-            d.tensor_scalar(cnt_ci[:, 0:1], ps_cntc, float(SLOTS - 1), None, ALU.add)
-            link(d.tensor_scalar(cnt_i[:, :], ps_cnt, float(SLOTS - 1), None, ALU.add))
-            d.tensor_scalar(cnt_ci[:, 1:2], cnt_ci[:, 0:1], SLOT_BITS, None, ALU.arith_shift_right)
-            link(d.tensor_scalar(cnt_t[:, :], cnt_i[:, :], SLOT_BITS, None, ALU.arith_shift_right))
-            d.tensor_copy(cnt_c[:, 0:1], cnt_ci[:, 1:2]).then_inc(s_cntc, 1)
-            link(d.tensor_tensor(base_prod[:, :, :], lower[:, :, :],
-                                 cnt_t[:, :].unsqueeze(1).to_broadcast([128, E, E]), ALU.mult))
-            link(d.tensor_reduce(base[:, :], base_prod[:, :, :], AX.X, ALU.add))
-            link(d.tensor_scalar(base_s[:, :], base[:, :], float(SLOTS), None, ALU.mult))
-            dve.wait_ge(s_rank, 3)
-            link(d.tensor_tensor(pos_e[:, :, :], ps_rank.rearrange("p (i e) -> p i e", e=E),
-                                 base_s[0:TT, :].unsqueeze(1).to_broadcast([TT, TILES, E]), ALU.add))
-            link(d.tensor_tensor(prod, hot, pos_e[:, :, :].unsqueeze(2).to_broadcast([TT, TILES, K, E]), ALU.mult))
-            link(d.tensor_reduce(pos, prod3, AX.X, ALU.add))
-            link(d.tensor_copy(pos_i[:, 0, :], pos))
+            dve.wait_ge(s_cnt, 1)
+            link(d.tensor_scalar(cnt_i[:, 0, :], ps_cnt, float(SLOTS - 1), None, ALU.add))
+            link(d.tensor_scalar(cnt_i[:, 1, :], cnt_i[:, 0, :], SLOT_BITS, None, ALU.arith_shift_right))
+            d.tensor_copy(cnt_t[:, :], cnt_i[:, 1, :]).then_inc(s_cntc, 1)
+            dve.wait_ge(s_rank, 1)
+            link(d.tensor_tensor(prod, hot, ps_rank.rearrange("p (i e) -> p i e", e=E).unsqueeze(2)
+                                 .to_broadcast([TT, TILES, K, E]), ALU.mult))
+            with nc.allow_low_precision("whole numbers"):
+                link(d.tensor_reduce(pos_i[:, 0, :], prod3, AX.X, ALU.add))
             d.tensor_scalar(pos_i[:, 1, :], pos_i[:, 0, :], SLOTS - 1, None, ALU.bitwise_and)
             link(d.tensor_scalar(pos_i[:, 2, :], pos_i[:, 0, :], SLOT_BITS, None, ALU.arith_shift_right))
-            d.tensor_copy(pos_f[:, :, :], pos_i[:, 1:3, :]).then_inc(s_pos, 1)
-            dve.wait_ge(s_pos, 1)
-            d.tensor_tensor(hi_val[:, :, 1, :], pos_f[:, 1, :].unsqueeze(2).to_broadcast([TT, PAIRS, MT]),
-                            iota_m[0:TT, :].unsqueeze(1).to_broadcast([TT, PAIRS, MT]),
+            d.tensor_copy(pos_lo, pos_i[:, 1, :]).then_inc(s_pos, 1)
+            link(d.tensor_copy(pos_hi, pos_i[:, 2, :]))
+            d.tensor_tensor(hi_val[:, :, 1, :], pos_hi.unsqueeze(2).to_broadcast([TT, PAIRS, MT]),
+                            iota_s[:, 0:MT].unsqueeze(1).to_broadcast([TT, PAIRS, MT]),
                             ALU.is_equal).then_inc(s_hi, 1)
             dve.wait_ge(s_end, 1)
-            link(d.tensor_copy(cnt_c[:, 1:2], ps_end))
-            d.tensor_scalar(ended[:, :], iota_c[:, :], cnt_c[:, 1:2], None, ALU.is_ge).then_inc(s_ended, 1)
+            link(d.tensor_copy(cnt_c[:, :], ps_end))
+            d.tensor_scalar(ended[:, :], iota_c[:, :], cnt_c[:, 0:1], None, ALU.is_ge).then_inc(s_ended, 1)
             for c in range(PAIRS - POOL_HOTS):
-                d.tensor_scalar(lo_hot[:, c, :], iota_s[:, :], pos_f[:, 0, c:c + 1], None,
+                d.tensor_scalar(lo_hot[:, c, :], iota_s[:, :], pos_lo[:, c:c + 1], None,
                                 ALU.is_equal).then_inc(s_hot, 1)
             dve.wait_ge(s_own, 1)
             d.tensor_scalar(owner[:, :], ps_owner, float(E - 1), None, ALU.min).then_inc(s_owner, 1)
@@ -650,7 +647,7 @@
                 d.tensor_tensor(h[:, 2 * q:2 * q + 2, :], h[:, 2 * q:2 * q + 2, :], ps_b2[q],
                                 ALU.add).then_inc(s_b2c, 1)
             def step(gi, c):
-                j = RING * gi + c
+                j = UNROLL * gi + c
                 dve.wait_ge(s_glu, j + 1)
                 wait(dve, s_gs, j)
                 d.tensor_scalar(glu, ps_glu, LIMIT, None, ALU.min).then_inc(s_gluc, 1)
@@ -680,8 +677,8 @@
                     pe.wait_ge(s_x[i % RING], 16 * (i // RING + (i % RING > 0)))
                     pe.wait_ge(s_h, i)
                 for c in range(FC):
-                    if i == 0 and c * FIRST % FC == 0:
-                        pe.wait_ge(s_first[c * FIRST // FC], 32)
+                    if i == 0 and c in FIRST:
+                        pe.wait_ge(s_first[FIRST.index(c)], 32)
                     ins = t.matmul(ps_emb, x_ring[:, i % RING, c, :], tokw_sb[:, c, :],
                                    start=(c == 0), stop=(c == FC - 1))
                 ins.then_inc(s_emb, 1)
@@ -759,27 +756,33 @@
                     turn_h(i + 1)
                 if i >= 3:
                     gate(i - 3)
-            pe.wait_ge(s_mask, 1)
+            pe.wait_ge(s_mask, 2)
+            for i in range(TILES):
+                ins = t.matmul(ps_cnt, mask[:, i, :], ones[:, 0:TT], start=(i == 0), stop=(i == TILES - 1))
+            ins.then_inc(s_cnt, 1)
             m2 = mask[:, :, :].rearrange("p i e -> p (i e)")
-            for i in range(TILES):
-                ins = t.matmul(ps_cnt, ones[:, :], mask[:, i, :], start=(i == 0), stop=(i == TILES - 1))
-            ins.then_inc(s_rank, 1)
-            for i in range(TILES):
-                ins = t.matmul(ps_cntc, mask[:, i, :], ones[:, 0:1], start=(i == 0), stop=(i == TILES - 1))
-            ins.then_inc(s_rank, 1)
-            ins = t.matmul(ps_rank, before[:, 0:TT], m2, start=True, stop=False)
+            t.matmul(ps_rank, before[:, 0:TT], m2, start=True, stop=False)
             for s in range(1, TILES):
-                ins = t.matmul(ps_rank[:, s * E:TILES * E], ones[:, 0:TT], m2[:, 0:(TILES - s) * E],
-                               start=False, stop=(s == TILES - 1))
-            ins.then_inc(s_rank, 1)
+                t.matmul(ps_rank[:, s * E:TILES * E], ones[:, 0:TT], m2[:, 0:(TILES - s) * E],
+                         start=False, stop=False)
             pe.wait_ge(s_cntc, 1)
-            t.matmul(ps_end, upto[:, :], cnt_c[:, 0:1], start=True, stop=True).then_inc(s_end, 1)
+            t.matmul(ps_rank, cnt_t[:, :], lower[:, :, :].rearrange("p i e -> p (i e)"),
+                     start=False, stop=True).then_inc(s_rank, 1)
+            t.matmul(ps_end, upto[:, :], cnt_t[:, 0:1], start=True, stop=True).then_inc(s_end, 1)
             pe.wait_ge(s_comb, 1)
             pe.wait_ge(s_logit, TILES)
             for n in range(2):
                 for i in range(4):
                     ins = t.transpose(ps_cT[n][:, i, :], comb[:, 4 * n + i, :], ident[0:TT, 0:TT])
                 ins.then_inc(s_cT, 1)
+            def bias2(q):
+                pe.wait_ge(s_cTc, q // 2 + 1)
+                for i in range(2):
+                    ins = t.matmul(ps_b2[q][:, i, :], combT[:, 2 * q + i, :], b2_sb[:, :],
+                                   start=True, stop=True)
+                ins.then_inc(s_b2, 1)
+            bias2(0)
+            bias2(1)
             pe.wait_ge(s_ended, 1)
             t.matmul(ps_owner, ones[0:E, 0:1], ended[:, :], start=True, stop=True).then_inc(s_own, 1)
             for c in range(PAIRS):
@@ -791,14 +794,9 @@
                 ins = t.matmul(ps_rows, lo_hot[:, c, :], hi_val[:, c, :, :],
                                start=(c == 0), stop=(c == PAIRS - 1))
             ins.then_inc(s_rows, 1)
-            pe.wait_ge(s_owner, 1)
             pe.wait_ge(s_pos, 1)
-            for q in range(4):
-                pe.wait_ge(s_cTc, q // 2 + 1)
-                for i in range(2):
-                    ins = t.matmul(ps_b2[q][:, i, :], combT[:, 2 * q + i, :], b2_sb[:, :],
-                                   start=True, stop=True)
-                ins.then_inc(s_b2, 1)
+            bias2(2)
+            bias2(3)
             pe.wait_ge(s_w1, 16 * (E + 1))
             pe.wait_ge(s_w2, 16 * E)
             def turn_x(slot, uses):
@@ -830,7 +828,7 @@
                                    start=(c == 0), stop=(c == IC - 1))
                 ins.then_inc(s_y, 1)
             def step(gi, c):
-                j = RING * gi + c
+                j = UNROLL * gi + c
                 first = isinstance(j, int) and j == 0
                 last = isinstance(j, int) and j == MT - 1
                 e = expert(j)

• • • •

Above this instruction are the records; retype exactly the lines from the one containing "ALU.add).then_inc(s_b2c, 1)" up to and including the one containing "-680,8 +677,8 @@".

                                 ALU.add).then_inc(s_b2c, 1)
             def step(gi, c):
-                j = RING * gi + c
+                j = UNROLL * gi + c
                 dve.wait_ge(s_glu, j + 1)
                 wait(dve, s_gs, j)
                 d.tensor_scalar(glu, ps_glu, LIMIT, None, ALU.min).then_inc(s_gluc, 1)
@@ -680,8 +677,8 @@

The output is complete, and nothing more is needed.